The answer is NO. A load balancer is needed to distribute incoming requests across multiple servers. The load balancer achieves this by use of various load balancing algorithms.
The client interacts with the IP address of the load balancer. The IP of the internal servers are unknown to the client.
Web Servers
The web server receives the HTTP GET request from the client through the load balancer. A web server is computer software and underlying hardware that accepts requests via HTTP or its secure version HTTPS.
The web server contains the Google web pages and all static files. The web server’s primary focus is to receive and respond to HTTP requests coming to the server. It parses HTML content, renders images, etc. The server relays any other processing power to an application server.
HTML Parsing
Now that the client has accessed the web server the HTML parsing begins. Parsing is the process of reading the HTML documents and extracting its structural components.
The client's request attempts to get the HTML page however Google is not only made up of HTML content.
The request discovers that there are other content such as Cascading Style Sheets (CSS) files, JavaScript (JS) files, and image content.
The TCP connected client sends another GET request for the additional files.
The server receives the requests and replies with the fully structured page.
Application Server
Google has complex business logic so it needs an application server. An application server acts as a container of the business logic. It facilitates access to and performance of the business application.

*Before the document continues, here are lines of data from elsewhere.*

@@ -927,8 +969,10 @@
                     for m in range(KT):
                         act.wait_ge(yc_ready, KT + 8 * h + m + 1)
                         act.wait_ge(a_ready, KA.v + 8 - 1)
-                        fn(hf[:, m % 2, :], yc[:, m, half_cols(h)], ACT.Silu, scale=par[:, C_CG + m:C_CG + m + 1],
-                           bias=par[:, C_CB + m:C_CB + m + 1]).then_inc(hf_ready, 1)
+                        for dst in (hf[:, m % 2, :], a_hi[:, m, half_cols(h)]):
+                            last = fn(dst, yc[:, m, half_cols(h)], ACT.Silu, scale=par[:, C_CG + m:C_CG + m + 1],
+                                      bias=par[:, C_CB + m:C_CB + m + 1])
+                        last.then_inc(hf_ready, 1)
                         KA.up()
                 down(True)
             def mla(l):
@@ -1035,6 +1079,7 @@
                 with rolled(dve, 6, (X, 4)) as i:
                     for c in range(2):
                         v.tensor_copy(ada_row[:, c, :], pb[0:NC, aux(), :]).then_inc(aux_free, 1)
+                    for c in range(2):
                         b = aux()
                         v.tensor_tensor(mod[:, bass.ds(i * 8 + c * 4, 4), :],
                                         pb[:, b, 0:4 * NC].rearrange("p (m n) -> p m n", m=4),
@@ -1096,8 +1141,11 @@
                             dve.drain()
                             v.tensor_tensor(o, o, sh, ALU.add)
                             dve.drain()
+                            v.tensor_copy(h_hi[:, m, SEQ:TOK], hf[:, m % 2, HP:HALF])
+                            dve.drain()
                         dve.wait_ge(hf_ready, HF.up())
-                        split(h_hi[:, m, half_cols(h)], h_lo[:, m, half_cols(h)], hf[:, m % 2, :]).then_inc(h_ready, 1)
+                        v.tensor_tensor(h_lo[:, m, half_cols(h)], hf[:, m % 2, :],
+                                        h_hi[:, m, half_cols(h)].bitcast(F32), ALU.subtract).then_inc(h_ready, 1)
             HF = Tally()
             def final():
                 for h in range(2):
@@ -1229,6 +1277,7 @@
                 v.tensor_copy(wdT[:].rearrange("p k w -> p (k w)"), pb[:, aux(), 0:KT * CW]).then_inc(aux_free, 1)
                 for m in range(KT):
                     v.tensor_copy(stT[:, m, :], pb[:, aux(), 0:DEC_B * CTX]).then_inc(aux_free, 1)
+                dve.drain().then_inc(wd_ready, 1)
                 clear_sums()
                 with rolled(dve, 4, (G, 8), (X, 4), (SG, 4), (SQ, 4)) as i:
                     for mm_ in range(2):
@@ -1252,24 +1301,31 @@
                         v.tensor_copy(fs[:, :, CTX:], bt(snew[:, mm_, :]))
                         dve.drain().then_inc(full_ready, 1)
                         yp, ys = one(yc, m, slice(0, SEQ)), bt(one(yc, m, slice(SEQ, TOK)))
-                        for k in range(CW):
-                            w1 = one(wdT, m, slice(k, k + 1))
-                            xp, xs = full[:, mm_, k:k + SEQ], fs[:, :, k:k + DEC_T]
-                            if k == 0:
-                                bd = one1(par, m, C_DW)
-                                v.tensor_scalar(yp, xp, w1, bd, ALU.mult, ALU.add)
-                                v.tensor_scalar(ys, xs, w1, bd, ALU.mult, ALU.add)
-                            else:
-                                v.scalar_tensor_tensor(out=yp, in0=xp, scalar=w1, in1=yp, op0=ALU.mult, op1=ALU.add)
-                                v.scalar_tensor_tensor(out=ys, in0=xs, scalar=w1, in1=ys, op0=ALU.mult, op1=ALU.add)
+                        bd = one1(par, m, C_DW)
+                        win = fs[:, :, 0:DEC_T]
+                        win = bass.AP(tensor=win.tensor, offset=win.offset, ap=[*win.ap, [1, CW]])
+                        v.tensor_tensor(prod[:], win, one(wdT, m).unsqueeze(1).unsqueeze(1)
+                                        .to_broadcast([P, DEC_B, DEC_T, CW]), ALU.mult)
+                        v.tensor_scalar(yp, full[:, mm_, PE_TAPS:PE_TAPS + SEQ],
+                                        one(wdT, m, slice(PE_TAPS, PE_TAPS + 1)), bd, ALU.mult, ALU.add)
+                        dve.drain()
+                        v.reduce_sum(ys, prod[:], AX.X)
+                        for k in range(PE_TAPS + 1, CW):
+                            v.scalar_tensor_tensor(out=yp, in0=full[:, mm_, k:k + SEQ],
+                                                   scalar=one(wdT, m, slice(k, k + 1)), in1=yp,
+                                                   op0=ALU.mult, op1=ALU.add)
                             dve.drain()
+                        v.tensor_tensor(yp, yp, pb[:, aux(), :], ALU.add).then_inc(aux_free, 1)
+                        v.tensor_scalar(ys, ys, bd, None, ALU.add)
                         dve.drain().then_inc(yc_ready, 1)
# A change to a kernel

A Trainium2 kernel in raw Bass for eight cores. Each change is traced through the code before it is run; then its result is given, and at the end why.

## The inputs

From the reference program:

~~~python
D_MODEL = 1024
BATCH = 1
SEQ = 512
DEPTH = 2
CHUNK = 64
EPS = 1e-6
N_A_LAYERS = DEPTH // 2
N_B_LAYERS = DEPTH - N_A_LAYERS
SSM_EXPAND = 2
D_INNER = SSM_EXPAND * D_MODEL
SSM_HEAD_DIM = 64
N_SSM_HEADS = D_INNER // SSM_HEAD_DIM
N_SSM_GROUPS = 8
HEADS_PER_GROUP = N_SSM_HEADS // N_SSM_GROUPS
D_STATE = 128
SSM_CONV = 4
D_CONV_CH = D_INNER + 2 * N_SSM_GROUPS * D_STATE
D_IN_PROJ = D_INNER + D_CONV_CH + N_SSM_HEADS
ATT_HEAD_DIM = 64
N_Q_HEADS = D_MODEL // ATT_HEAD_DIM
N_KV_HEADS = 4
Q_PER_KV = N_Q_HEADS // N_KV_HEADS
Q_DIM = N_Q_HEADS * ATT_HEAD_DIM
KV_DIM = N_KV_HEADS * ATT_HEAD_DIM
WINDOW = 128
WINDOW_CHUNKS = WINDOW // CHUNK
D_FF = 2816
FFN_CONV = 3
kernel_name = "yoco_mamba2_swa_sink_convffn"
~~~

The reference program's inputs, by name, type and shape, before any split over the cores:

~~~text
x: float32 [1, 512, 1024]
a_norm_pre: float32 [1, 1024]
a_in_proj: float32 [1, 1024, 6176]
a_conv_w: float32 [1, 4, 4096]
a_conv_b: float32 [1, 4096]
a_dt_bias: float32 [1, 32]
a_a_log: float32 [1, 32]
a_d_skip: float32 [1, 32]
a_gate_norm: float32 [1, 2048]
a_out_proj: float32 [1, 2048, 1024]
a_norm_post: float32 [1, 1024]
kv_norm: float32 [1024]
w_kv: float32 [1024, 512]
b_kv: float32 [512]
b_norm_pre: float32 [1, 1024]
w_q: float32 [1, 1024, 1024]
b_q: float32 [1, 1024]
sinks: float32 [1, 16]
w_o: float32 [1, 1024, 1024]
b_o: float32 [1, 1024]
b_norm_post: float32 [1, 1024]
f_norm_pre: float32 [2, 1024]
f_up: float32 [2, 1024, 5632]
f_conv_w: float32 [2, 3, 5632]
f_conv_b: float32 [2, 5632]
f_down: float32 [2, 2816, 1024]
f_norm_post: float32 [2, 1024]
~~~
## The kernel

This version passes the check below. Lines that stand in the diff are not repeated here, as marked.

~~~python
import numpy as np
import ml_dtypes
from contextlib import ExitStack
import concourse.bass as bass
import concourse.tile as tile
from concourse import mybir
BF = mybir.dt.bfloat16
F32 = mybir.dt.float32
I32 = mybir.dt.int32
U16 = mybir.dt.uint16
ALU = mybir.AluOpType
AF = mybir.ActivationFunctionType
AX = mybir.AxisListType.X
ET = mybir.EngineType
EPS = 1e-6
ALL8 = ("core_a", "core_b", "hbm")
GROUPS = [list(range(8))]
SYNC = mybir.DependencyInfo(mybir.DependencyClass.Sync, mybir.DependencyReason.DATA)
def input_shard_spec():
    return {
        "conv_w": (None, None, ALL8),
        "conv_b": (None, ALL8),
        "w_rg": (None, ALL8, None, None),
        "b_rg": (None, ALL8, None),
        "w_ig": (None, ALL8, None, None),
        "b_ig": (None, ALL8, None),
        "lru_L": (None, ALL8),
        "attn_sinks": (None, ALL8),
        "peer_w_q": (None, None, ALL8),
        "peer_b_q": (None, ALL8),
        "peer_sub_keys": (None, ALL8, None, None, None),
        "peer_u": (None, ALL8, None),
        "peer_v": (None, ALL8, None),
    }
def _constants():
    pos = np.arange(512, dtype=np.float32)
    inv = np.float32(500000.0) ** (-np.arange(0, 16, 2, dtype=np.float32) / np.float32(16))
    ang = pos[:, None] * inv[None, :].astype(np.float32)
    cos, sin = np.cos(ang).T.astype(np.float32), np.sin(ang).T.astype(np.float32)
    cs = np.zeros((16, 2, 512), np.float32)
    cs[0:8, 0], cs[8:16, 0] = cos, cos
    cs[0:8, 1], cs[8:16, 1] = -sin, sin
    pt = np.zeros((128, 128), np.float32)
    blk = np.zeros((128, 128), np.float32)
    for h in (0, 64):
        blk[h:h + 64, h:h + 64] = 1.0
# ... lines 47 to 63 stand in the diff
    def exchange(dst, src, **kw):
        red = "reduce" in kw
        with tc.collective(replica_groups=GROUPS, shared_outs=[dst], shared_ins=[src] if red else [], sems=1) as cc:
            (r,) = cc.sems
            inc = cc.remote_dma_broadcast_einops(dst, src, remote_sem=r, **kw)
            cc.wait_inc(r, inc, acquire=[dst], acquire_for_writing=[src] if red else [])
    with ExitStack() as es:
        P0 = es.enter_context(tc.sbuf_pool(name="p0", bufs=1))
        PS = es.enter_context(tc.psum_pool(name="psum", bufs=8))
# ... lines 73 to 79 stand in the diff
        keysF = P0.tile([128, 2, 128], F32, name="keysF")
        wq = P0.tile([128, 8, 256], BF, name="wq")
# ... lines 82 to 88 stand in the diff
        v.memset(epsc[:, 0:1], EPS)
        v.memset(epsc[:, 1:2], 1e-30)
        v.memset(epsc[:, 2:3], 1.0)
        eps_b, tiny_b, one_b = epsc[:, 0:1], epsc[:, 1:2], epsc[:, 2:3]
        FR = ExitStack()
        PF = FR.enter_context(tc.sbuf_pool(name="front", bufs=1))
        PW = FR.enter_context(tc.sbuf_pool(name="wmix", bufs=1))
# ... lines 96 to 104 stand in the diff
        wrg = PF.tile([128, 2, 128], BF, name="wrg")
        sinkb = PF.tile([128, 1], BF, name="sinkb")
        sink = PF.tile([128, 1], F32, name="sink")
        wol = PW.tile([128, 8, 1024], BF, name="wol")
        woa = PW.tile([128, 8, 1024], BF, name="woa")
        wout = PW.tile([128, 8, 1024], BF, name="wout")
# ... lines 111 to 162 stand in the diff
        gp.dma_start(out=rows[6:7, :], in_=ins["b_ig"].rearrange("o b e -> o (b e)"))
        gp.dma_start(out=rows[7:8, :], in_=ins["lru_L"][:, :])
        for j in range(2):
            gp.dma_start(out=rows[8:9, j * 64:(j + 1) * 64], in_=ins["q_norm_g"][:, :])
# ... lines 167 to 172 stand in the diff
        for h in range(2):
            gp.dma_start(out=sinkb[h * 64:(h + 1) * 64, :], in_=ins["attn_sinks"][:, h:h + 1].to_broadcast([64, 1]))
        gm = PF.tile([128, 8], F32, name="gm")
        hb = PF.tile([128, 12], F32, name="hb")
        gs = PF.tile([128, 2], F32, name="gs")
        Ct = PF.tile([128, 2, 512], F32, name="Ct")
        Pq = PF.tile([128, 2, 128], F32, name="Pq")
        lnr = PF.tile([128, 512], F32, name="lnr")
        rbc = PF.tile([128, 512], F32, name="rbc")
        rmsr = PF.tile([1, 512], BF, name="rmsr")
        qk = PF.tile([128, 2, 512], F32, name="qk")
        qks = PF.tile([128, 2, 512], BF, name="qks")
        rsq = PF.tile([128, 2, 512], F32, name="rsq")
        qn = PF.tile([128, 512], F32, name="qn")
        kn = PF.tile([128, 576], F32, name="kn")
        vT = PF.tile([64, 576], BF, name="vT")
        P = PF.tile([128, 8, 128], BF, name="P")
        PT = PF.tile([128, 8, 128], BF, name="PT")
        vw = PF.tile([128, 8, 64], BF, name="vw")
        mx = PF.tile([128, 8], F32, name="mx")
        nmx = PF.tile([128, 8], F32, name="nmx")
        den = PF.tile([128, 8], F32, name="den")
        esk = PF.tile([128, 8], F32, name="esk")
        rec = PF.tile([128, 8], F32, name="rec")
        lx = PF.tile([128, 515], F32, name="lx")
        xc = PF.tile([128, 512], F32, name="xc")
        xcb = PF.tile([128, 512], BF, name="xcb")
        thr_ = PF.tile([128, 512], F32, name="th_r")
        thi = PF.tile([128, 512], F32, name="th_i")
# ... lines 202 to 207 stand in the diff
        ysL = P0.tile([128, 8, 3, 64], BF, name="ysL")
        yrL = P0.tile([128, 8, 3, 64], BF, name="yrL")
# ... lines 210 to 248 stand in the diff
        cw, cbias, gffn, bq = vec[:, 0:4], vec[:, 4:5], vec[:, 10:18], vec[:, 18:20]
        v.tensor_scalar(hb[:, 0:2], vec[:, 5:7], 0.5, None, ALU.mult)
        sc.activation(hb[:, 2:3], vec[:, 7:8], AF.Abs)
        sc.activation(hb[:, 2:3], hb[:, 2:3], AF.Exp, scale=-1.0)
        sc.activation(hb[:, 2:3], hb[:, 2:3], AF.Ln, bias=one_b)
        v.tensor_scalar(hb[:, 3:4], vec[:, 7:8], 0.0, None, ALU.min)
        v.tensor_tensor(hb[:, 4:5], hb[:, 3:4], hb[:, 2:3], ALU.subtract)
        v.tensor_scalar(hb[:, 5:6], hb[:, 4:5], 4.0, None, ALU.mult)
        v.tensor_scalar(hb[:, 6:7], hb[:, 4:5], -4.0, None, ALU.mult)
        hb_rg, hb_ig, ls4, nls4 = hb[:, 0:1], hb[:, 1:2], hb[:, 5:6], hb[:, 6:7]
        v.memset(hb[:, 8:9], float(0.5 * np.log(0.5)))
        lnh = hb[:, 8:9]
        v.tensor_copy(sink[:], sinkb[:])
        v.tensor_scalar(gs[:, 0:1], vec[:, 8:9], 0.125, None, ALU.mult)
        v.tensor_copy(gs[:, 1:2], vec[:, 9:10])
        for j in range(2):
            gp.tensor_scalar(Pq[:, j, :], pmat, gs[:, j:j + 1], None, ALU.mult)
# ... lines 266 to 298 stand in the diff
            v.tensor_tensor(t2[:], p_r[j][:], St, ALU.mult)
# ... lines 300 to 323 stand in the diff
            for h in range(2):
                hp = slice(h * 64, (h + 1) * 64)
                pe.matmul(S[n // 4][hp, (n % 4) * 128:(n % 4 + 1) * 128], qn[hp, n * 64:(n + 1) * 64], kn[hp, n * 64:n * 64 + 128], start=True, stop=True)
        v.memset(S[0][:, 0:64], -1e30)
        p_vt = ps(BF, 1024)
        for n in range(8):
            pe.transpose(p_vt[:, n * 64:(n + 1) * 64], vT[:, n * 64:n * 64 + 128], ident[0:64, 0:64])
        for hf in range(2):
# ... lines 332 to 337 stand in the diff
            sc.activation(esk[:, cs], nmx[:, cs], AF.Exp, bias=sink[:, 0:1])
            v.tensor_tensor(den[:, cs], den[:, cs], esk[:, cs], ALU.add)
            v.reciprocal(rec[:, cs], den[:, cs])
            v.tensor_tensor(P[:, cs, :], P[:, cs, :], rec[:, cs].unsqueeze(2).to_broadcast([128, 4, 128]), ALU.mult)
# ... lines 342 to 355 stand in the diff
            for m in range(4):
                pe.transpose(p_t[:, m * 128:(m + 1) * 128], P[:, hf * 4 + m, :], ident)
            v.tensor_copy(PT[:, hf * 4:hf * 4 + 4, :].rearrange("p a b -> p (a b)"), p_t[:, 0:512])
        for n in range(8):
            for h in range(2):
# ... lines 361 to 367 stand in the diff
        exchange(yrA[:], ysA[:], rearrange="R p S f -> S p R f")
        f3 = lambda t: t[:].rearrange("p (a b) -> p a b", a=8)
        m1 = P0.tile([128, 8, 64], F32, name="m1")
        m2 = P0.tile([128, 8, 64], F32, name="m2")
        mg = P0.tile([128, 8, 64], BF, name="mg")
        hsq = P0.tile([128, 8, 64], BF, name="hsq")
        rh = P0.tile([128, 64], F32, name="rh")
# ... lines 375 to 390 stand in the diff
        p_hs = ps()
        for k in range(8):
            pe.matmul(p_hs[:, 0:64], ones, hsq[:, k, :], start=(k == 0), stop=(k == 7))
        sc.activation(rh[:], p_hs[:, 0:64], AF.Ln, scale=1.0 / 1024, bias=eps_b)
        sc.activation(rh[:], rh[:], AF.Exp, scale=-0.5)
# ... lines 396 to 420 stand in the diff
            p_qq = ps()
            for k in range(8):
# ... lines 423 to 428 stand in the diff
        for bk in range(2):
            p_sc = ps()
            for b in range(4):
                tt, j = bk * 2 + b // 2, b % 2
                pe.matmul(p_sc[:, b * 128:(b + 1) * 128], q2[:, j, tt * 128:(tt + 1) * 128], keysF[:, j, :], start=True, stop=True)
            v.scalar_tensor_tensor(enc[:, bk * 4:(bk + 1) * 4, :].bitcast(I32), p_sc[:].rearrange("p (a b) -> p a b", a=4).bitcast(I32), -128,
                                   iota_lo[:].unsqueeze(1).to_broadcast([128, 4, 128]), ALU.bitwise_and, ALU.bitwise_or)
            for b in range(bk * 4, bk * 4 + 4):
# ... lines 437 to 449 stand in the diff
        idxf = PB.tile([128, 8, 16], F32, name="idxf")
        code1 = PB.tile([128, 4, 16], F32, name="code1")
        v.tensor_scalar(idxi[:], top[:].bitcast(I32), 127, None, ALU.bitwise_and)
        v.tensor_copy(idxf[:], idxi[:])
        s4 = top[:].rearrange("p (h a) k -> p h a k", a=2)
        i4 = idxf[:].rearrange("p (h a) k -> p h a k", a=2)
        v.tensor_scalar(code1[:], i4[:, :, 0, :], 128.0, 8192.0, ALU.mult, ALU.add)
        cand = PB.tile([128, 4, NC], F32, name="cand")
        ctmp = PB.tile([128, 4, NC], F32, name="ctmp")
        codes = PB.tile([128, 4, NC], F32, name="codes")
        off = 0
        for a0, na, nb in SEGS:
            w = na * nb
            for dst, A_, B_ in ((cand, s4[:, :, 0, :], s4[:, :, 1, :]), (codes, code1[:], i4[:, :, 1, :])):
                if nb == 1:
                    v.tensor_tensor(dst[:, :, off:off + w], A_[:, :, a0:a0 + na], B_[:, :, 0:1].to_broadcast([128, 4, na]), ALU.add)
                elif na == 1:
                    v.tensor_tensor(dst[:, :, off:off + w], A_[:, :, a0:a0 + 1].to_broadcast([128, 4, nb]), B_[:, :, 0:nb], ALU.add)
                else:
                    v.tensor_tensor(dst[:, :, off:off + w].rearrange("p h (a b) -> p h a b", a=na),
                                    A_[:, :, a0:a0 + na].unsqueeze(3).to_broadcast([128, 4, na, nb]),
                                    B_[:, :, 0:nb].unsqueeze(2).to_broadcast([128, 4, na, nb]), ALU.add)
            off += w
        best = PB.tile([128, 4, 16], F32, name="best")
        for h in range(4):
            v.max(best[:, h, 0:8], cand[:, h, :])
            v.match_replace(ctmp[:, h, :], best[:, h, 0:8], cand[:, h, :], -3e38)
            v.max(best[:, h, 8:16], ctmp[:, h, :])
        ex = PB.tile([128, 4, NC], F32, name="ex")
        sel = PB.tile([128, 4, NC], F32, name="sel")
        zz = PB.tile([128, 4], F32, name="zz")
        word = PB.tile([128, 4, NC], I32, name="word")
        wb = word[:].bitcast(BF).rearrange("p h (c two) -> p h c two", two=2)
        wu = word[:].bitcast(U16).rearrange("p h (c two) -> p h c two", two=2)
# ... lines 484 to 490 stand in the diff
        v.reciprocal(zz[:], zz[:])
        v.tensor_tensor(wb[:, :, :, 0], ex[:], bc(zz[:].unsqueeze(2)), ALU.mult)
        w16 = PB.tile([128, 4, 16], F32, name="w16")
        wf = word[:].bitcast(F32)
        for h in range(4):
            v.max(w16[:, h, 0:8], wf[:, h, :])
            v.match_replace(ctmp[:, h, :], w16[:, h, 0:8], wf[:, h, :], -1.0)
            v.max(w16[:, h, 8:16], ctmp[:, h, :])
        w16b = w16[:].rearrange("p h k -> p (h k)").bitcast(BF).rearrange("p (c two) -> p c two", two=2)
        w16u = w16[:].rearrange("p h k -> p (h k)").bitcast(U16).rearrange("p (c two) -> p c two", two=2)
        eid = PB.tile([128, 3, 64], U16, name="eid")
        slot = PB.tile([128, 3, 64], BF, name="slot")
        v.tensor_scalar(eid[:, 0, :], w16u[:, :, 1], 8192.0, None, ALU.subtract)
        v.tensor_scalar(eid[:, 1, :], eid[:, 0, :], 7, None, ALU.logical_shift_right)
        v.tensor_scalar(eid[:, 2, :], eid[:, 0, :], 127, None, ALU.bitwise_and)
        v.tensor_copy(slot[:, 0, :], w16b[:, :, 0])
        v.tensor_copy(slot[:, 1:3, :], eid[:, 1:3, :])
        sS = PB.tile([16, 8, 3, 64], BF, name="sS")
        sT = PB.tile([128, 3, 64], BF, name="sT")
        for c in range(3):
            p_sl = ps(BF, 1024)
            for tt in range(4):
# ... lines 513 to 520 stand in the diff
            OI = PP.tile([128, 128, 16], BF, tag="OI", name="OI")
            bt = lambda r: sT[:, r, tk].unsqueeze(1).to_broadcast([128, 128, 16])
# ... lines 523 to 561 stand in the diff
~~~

For instance, the client wants to see a particular dataset from google.com. The web server contains static pages with no logic so this request is passed onto the application server. The application server contains the necessary logic to arrive at that requested data.
Database
Depending on the business needs a database is always needed. A database is a collection of structured information or data stored in a computer system. Two types of databases exist namely:
- Structured Query Language (SQL) databases
- NoSQL databases
The database contains organized Google's platform user data and other data for running Google. Some of the data found in the database are:
- User profiles
- Search history
Conclusion
This document has focused on the initial stages of Google Search functionality, offering insights into the underlying technical processes. While this exploration provides a foundation for understanding, the vastness of web technology offers countless opportunities for further exploration. Readers are encouraged to leverage the information presented here as a springboard for deeper exploration into specific aspects of the internet's infrastructure.